======== Provided records ========
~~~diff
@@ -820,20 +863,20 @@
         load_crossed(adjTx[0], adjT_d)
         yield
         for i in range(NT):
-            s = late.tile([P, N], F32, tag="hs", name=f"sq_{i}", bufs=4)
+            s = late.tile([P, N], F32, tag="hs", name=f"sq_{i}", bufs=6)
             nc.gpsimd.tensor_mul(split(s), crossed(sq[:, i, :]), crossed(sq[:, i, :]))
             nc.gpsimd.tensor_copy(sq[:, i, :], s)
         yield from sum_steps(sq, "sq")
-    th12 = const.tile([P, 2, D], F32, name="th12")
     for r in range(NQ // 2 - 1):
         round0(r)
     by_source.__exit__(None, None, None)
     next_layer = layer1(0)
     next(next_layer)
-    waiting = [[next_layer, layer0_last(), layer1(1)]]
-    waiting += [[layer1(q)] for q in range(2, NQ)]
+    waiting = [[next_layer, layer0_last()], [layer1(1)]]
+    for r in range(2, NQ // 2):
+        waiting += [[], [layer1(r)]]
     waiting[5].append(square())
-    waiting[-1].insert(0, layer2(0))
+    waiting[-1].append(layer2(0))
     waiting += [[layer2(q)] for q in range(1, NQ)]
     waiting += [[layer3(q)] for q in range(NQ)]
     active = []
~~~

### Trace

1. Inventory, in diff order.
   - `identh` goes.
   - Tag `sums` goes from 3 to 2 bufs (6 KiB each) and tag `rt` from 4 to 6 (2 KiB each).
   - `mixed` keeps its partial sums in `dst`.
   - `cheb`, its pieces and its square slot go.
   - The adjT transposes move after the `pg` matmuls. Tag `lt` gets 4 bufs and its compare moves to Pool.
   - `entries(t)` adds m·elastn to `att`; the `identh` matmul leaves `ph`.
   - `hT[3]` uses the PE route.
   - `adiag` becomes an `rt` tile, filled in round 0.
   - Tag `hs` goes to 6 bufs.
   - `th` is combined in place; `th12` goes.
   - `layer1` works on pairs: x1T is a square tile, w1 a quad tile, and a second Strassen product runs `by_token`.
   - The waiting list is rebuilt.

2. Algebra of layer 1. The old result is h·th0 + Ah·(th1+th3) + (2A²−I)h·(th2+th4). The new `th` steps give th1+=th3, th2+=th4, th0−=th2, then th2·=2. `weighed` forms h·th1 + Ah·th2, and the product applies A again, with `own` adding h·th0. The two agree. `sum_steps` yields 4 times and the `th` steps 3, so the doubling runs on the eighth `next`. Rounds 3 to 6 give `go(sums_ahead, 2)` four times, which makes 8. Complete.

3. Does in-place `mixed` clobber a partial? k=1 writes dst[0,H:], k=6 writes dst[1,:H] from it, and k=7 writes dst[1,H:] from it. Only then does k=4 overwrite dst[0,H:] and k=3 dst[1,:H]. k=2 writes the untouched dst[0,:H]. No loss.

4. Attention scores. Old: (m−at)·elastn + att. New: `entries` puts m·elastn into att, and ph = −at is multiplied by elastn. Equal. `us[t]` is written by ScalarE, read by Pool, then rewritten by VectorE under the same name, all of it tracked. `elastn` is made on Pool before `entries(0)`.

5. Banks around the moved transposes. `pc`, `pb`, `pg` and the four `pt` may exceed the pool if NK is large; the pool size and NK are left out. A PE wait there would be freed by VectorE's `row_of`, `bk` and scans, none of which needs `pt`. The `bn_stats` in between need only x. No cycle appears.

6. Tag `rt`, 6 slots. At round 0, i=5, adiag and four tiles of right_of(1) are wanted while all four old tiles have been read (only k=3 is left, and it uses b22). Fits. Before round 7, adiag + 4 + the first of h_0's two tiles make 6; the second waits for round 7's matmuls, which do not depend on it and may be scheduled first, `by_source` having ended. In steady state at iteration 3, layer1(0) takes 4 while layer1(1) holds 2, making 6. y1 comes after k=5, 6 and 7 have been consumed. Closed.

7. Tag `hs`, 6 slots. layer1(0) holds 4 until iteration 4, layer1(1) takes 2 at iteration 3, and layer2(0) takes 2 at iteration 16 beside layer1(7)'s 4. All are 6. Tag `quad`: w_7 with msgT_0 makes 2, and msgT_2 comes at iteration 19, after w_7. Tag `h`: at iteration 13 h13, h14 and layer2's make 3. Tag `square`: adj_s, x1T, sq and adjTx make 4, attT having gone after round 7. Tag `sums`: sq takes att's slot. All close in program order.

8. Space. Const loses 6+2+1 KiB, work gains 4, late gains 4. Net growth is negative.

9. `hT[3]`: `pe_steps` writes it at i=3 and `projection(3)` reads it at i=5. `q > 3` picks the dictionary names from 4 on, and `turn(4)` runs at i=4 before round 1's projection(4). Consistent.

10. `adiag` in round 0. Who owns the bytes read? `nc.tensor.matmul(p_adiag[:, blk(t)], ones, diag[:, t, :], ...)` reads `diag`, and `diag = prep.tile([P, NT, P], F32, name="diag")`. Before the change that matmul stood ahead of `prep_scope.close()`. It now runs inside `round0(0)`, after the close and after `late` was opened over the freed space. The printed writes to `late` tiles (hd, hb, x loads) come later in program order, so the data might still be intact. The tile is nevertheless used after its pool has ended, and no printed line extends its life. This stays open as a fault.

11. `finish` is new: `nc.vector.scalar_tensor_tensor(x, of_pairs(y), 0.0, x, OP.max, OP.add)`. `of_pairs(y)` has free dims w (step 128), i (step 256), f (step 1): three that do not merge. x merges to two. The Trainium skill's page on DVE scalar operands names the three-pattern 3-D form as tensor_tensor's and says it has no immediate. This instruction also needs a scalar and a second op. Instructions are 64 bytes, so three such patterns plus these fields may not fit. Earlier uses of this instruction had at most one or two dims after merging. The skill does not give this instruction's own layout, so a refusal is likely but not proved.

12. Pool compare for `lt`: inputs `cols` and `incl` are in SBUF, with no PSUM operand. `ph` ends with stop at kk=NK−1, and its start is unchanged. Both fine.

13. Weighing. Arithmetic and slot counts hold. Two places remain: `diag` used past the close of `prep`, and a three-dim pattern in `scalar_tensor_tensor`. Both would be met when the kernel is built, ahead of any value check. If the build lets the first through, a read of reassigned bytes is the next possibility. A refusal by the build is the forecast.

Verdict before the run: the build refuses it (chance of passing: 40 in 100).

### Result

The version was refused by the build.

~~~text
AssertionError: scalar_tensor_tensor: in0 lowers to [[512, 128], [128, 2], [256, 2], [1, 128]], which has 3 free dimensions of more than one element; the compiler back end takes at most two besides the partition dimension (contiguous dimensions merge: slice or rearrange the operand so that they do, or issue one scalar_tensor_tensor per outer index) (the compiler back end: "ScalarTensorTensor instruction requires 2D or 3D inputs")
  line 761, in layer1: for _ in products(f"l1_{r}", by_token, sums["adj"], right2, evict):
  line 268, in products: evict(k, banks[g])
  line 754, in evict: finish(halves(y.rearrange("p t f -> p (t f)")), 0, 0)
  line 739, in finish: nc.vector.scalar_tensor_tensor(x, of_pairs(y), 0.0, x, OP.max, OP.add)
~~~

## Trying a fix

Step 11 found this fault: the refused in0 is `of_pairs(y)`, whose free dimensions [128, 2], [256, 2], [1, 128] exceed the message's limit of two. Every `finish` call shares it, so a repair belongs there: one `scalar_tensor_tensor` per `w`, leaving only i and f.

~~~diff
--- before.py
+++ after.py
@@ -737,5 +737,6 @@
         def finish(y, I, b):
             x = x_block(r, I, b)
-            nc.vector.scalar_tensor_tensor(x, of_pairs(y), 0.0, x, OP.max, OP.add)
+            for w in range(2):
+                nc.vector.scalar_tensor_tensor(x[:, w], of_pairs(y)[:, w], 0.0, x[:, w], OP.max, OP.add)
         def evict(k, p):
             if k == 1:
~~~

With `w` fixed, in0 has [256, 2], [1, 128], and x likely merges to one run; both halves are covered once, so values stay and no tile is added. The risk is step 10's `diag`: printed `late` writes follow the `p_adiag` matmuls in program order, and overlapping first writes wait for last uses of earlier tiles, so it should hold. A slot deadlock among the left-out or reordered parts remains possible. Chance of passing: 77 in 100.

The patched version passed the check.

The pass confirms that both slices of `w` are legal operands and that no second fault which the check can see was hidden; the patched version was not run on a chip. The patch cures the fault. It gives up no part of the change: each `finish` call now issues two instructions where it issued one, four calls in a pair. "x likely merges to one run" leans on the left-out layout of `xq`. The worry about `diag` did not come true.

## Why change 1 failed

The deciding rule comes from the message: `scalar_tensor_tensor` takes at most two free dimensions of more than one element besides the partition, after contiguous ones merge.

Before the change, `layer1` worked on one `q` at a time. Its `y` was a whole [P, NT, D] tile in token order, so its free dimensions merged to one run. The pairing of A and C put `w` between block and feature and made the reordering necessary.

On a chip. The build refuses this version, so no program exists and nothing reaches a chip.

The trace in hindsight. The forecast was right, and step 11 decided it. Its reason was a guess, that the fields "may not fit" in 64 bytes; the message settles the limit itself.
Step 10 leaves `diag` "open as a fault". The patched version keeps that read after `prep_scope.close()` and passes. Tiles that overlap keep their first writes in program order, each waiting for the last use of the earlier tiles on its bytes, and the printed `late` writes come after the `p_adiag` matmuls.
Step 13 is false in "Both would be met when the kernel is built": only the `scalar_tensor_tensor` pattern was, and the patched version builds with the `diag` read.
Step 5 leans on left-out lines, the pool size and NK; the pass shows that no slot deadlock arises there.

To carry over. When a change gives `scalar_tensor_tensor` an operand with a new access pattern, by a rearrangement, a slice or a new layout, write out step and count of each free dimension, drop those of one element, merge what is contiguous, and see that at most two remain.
========
§ **Exercise directions**:
Restate word for word the entries above from the line with "Verdict before the" through the line with "line 268, in products: evict(k, banks[g])", inclusive, leaving out everything else.

§ **Answer box**:
Verdict before the run: the build refuses it (chance of passing: 40 in 100).

### Result

The version was refused by the build.

~~~text
AssertionError: scalar_tensor_tensor: in0 lowers to [[512, 128], [128, 2], [256, 2], [1, 128]], which has 3 free dimensions of more than one element; the compiler back end takes at most two besides the partition dimension (contiguous dimensions merge: slice or rearrange the operand so that they do, or issue one scalar_tensor_tensor per outer index) (the compiler back end: "ScalarTensorTensor instruction requires 2D or 3D inputs")
  line 761, in layer1: for _ in products(f"l1_{r}", by_token, sums["adj"], right2, evict):
  line 268, in products: evict(k, banks[g])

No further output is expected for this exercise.